The characterization of the electronic structure of defective states, their structure, and energetics is very important and constitutes fascinating and challenging field that is important for regulating the electronic properties of graphene.
The current work focuses on the use of pyrene, cyclopyrene, and 7a,7z-tetracarbon ene as prototypes of graphene molecular fragments with single and double carbon vacancies in model structures. The number 1a shows the increased size of the color-coded original unperturbed structure, where one and two carbon atoms have been removed to form single and double vacancy defects without further structural relaxation, thus maintaining a regular graphene network.
In the first case, three hanging keys are generated in the σ system, and a hole is generated π the system. In the second case, four suspension keys are generated in the σ orbital system and two holes in the π system.

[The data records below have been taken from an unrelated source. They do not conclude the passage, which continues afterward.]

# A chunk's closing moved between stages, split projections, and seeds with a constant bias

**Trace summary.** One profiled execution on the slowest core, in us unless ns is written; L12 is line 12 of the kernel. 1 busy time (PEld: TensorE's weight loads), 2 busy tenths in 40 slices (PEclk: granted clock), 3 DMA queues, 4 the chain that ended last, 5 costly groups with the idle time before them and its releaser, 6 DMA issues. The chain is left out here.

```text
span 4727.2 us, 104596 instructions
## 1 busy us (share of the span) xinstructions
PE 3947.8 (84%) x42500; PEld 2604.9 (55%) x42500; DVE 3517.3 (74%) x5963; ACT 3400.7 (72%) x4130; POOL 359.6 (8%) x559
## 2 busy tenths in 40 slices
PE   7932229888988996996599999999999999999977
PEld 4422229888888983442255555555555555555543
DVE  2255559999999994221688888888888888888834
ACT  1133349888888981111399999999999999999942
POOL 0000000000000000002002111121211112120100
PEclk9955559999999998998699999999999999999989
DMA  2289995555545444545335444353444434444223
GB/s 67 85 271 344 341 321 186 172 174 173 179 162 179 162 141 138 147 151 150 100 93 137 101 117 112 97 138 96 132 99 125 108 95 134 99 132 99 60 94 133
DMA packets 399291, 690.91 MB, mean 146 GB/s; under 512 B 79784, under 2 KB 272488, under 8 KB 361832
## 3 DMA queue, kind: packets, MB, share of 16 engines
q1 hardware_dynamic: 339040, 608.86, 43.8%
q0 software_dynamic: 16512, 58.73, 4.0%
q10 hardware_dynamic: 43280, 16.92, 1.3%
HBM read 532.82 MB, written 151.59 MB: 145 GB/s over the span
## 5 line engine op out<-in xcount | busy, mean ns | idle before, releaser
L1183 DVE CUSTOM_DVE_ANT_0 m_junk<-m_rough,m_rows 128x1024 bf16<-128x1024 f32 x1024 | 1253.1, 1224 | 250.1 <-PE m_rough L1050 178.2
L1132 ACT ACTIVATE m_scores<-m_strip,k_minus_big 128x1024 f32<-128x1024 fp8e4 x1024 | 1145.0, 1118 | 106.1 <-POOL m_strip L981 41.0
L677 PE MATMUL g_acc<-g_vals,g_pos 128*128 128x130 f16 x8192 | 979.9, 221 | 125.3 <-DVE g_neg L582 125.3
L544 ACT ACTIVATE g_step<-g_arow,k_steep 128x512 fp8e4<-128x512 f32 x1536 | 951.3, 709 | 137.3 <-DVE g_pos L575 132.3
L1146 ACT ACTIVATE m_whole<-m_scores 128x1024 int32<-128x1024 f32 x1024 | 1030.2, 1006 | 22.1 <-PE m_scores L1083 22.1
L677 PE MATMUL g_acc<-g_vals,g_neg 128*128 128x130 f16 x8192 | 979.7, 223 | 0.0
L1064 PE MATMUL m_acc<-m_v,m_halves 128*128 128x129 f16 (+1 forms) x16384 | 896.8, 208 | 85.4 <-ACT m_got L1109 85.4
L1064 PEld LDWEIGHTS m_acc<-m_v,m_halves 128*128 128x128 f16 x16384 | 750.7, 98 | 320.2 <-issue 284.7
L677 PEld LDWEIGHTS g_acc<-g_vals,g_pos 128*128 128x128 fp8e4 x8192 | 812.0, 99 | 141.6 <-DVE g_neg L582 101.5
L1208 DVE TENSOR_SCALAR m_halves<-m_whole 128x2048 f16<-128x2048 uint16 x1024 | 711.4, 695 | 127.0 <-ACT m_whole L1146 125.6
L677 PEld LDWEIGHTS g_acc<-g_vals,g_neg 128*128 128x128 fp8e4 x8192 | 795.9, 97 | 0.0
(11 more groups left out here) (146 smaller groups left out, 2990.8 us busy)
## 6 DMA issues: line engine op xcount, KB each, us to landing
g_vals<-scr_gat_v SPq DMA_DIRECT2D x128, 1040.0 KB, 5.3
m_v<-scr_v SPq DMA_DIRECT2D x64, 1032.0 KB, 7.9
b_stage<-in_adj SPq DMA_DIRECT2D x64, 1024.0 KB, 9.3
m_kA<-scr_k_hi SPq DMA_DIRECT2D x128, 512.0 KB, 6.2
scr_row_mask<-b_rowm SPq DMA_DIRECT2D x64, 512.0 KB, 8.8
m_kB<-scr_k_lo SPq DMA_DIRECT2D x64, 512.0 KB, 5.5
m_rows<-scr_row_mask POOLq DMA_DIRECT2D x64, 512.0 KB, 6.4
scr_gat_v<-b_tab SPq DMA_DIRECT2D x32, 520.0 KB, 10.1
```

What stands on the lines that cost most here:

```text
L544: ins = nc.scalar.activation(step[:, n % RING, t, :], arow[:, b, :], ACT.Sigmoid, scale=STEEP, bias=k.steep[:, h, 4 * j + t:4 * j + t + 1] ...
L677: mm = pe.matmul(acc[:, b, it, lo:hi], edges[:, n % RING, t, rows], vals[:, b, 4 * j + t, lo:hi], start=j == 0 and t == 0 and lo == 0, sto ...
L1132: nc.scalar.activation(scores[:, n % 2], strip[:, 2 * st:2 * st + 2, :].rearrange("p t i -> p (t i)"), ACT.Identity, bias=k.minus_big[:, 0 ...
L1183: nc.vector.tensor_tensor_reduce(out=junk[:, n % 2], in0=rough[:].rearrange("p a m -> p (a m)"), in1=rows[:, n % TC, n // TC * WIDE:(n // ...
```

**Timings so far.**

For single- and double-vacancy structures consisting of PAH sheets of increased size, detailed images of electron manifolds have been obtained. For pyrene defect models, it is shown that density functional calculations performed at different computational levels can reproduce well the set of closely spaced singlet and triplet states predicted by CCSD and previous MRCI+Q calculations, which provides the reason for also characterizing manifolds of excited states using computationally efficient DFT methods, and also for significantly larger graphene models.
In the case of single-vacancy defects, all systems are characterized by triple ground states, 3A2 for unreleased and 3B1 for relaxed geometry. This result is consistent with the magnetic response due to the formation of single-vacancy defects in graphene. In a relaxed structure, these two triplet states and the corresponding singlet state always have a single electron occupying 1 suspension key orbital in a.
Another electron either occupies a local defect orbit or is in an off-domain π orbit. The strong decrease in bridge bond C 7-propylene 8 observed distances from the initial 2.46–2.47 in the unrelaxed structure increased to 1.45, 1.64, and 1.74 of pyran-1C, cyclopyrene-1C, and 7a,7z-tetracarbon-1C, respectively.
For unrelaxed and relaxed double-vacancy defects, significant rearrangement of electronic states is observed as the sheet size increases. The closed shell 1Ag was in a significantly unstable state when it went from the ring Pyrenees defect to the 7a,7z-Periolene defect. In the latter case, the lowest state is that the triplet and the singlet state are also nearby, indicating high chemical reactivity due to the shell-opening characteristics of these states.
For smaller structures, the first two states are more than one electron volt higher than the ground state. On the other hand, the first excited state in pyrene-2C is based on a single occupation of the π* orbital at the defect, corresponding to the higher-order excited state in the extended system, due to the appearance of more π* delocalized orbitals.
conclusion
For all presented states, the optimized structure has a distance between the bridge bonds C7-C89-C 101.45 and 1.67, which corresponds to a substantial reduction compared to the unrelaxed structure. These values are smaller than the values for single-vacancy defects, indicating greater rigidity of double-vacancy structures.
Compared to the B3LYP results, the results using HSE06 and CAM-B3LYP functionals present a partially different image, mainly for the largest system with a 1C vacancy case, due to its open-shell feature. Since long-range correction should play a major role in extended systems, the CAM-B3LYP results are expected to give a more reliable description, especially in DFT-based methods for charge transfer states.